Las plantas de Alberto (2023)

2. Carmen, la planta de albahaca

Tres semanas después de lo sucedido —o tal vez cuatro, no recuerdo con exactitud—, Alberto parecía haberse transformado en una versión opuesta. Los vecinos murmuraban comentarios irrepetibles al respecto, ya que desconfiaban del cambio radical.

—¡Señorita, señorita! —me llamó a los gritos desde el balcón. Nuestro apartamento se encontraba debajo del suyo, por lo que él asomaba la cabeza para conversar de balcón a balcón.

—¡Es hora de la siesta, don Alberto! ¿Qué necesita?

—¡Perdón! ¿Ya vio cómo está creciendo mi plantita de albahaca? —comentó orgulloso. Luego agregó—: ¿Y a usted cómo le va con el novio nuevo, eh?

Mi orgullo estaba destrozado, pero en aquel momento no sabía que era por una buena causa. Continué la charla para ocultar la ofensa:

—¡Apenas tuve dos novios, che! ¿Qué es eso de crearme mala reputación? ¡Y el que vino ayer es mi mejor amigo!

—¡Eso dicen todas! —bromeó.

Mi versión adolescente todavía no se acostumbraba a la cercanía que tenía ahora con él, así que su sorpresa ante cada comentario era evidente.

Después de esa interacción, me acomodé en la silla y seguí leyendo un libro sobre chicas mágicas, que me tuvo obsesionada durante muchos años. Sin embargo, mi inmersión entre sus páginas no fue suficiente para ignorar aquello que sucedía en el apartamento de arriba: la voz de Alberto mencionaba a una tal Carmen, pero no podía ser mi madre, claro, porque ella trabajaba en el supermercado a esa hora. Supuse que hablaba por teléfono con algún familiar, hasta que llamó mi atención la frase «tus hojas verdes harán de mi comida un plato delicioso» y la curiosidad actuó por mí.

—Alberto, ¿con quién habla?

Su rostro avejentado se asomó por la barandilla del balcón.

—¿A quién cree usted que le estoy hablando? A Carmen, mi plantita de albahaca.

Estallé en carcajadas. ¿A quién se le ocurriría ponerle nombres a las plantas? Creí que Alberto ya se estaba volviendo loco.

—¿De qué se ríe usted? ¿Le parece gracioso que se llame Carmen? Mire que lo elegí por su madre.

—¿Ella te recomendó ponerle un nombre?

—¡No, señorita! Me dijo que les hace bien hablarles, ¿a usted no le parece raro charlar con las plantas y no saber cómo referirte a ellas?

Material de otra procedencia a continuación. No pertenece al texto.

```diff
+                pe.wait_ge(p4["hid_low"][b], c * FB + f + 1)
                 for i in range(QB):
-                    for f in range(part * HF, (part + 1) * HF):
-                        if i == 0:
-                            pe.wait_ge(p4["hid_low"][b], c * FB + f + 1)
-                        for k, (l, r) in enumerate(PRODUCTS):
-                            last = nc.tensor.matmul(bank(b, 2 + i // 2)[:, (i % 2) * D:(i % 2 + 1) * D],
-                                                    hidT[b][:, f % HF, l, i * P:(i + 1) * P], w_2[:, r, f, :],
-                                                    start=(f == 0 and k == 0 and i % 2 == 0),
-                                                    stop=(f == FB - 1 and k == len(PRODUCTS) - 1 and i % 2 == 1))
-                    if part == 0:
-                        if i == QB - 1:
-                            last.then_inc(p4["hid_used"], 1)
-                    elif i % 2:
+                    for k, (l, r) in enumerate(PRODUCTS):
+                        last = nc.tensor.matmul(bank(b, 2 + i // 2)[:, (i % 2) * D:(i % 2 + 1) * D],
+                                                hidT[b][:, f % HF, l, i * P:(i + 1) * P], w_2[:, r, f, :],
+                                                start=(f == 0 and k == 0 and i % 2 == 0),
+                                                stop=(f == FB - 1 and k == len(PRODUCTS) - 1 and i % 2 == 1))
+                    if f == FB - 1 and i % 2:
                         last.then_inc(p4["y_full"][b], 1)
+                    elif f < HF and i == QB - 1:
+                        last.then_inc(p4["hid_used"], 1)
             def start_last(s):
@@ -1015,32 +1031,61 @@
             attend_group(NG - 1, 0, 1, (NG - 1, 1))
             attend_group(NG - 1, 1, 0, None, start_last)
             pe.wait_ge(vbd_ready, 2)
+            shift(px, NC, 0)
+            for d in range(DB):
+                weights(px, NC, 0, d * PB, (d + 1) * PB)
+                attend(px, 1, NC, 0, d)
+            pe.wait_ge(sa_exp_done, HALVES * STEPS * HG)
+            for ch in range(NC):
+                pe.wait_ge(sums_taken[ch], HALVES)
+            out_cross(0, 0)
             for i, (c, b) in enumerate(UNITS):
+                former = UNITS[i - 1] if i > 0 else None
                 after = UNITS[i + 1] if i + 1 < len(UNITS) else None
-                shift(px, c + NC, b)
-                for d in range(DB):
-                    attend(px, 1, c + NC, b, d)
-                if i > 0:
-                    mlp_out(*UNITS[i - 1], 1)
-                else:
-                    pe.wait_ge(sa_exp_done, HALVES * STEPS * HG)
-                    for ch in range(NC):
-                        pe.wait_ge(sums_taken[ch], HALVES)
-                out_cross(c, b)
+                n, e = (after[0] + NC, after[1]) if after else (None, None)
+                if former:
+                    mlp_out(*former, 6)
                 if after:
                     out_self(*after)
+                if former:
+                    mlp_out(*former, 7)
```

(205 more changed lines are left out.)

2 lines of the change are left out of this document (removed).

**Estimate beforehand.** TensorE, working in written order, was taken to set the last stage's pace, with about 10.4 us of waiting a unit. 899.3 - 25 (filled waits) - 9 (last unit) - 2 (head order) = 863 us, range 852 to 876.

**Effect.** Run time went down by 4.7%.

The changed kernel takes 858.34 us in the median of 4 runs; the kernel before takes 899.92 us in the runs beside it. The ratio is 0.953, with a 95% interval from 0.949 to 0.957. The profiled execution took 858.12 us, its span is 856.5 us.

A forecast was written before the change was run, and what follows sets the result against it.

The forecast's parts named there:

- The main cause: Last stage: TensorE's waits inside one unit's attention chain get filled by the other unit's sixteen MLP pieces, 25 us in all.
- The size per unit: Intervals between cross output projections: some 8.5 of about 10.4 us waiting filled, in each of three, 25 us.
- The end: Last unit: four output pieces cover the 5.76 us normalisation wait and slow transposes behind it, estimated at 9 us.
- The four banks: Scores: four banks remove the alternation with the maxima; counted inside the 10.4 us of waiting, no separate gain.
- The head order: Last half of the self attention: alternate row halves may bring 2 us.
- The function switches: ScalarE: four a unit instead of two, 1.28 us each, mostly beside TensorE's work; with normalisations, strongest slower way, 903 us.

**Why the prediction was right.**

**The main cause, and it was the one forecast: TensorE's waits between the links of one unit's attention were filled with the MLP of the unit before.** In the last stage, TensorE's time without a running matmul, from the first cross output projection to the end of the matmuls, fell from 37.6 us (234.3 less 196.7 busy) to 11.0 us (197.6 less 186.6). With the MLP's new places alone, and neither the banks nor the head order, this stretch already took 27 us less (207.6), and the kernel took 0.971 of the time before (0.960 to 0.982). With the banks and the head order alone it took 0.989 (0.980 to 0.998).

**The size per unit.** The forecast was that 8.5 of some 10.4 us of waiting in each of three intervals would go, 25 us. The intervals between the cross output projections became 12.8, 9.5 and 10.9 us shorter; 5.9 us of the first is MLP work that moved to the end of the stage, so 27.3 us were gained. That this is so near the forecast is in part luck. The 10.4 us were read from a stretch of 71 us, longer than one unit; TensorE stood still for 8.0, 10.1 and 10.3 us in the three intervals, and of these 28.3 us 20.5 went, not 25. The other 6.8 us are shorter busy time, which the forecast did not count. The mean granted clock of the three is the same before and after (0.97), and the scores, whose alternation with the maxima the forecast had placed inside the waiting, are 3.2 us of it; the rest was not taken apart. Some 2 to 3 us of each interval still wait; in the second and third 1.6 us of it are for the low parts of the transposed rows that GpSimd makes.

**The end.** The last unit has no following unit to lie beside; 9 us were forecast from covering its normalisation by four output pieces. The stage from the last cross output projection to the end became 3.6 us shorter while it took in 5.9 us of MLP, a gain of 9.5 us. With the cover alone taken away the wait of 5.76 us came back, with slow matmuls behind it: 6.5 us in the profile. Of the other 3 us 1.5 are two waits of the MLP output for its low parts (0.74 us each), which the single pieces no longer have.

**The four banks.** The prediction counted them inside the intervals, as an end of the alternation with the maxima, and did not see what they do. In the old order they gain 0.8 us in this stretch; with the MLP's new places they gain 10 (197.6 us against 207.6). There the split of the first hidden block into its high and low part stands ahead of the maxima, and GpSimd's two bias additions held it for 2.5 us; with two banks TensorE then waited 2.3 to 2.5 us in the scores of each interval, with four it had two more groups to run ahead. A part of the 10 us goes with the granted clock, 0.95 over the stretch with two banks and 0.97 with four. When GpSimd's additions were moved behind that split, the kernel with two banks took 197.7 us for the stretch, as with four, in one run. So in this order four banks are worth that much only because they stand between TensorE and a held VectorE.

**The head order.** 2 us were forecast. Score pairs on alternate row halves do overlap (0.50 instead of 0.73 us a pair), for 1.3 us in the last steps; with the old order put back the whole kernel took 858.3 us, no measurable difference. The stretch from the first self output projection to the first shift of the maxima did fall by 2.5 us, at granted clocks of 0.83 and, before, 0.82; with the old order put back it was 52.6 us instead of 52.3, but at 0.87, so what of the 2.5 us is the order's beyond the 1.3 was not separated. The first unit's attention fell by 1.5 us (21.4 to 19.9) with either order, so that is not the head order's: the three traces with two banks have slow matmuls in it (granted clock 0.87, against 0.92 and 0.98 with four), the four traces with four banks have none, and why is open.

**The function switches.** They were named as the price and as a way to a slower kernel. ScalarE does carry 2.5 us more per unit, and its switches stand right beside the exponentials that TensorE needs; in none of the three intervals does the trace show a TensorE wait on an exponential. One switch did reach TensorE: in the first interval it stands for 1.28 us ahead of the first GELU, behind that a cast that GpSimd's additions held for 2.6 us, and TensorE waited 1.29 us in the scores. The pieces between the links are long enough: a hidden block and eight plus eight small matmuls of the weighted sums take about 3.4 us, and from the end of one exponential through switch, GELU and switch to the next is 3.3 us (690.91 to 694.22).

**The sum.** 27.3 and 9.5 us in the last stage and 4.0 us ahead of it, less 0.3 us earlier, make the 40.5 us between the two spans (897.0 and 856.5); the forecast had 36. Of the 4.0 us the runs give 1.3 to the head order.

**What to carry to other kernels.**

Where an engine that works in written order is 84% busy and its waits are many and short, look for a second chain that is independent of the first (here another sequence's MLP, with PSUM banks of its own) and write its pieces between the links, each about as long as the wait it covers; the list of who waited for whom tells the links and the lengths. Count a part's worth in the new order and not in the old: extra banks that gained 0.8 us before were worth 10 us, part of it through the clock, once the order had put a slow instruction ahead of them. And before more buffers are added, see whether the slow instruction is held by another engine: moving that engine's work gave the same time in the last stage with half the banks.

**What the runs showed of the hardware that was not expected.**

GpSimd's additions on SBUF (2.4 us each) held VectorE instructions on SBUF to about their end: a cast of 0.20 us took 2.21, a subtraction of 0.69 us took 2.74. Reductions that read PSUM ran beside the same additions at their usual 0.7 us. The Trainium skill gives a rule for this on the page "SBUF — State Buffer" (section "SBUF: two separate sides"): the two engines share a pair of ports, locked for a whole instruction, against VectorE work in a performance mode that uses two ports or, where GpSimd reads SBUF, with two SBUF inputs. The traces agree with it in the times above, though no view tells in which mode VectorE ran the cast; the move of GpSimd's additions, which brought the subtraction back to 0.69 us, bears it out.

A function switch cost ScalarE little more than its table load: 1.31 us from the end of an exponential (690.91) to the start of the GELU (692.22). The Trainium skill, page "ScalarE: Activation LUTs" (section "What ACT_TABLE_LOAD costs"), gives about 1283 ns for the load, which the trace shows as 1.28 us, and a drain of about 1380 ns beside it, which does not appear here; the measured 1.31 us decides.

Más extraño me parecía elegir el nombre de la vecina que se la regaló, pero no me atreví a decirlo en voz alta. Además, pensaba que era ridículo tratarlas como si fuesen seres humanos, a pesar de que mamá siempre me decía que las palabras bonitas las ayudaban a crecer fuertes y lindas. Tal vez la prueba viviente de ello era que las plantas en mi habitación no duraban más de una semana, aunque ella las cuidaba con el mismo amor que a las demás.

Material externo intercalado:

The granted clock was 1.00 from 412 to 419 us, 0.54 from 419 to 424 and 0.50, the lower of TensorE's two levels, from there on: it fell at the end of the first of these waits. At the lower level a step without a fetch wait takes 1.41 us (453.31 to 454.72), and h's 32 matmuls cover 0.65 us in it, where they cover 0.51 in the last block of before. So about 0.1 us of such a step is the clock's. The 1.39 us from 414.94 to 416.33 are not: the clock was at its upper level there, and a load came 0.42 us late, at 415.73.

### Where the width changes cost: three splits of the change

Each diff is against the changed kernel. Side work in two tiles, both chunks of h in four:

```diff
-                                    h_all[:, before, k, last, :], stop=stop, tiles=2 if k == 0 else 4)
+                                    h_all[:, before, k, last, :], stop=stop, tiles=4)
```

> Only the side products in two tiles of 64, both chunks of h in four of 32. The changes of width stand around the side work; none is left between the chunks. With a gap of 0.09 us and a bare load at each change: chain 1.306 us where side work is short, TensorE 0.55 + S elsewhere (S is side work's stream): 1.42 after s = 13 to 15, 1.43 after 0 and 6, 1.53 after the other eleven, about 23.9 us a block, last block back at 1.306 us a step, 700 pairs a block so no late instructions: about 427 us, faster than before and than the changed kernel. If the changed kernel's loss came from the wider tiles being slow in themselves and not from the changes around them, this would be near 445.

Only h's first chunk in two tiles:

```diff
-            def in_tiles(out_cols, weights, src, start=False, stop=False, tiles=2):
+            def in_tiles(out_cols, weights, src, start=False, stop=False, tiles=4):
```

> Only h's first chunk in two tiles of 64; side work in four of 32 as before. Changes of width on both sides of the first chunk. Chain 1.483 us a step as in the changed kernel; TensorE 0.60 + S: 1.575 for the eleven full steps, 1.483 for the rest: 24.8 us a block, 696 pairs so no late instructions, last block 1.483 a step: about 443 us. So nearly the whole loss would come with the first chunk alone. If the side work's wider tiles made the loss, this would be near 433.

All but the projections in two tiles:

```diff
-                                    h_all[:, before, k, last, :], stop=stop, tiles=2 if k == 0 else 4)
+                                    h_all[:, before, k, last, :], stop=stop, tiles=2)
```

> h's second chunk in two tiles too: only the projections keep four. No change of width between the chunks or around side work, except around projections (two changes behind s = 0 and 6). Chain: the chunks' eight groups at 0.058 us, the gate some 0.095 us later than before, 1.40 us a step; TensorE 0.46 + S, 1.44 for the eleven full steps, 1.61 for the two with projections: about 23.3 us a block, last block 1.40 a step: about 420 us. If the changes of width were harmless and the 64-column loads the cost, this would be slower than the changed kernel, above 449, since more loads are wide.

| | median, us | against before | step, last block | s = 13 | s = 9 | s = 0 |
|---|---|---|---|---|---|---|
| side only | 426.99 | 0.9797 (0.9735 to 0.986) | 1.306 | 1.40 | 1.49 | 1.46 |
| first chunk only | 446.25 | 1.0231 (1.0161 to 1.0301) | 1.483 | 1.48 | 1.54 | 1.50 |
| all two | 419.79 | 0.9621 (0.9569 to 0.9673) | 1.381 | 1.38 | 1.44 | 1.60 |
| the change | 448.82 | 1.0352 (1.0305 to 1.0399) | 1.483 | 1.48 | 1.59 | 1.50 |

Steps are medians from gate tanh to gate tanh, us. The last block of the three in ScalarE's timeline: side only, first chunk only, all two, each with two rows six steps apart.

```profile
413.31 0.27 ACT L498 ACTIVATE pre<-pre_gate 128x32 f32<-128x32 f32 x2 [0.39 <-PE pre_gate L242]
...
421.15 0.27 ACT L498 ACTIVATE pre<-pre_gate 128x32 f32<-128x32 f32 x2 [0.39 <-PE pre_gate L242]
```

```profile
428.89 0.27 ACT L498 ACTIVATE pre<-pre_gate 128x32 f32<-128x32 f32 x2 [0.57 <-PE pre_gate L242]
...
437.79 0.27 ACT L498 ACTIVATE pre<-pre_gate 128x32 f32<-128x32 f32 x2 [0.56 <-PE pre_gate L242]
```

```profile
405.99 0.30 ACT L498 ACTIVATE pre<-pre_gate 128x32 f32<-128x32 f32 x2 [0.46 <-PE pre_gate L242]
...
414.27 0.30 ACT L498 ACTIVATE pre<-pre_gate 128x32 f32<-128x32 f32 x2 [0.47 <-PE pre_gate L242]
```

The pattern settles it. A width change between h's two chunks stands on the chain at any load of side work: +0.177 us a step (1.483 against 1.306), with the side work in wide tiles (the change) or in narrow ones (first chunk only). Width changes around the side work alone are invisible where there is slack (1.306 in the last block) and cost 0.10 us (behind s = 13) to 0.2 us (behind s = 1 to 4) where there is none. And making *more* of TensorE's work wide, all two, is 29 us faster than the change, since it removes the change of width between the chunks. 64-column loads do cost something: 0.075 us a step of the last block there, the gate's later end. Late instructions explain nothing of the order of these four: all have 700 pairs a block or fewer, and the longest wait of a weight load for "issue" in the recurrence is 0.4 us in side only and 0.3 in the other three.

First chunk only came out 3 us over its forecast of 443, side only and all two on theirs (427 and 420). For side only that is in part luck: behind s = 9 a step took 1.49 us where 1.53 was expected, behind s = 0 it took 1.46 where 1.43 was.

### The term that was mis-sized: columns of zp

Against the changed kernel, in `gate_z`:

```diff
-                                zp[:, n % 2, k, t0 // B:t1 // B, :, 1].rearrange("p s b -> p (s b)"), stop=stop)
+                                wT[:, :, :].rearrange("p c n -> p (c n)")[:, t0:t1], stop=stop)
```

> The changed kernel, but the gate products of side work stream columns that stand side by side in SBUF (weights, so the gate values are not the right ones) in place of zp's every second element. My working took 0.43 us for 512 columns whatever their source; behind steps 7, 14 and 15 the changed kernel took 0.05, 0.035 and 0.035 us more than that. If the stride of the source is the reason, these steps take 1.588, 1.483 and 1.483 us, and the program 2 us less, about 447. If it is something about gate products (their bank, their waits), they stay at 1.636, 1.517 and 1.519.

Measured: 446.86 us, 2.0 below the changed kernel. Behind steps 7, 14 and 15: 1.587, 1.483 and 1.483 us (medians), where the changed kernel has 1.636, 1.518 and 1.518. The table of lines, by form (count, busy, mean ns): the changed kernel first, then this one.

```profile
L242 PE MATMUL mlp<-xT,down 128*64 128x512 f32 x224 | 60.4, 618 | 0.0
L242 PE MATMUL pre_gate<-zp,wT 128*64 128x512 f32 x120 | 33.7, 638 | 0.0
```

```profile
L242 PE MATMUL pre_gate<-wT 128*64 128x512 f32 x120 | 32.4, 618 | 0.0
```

—Supongo que sí, Alberto. Las de mi cuarto siempre se mueren a la semana.

—Manténgase alejada de Carmen, entonces. ¡No quiero que se me marchite por su culpa! —Ambos reímos como dos viejos amigos.

La primera planta de Alberto me enseñó que, después de todo, él no era tan malo y gruñón como aparentaba, solo hacía falta ablandarlo un poco para conocerlo mejor.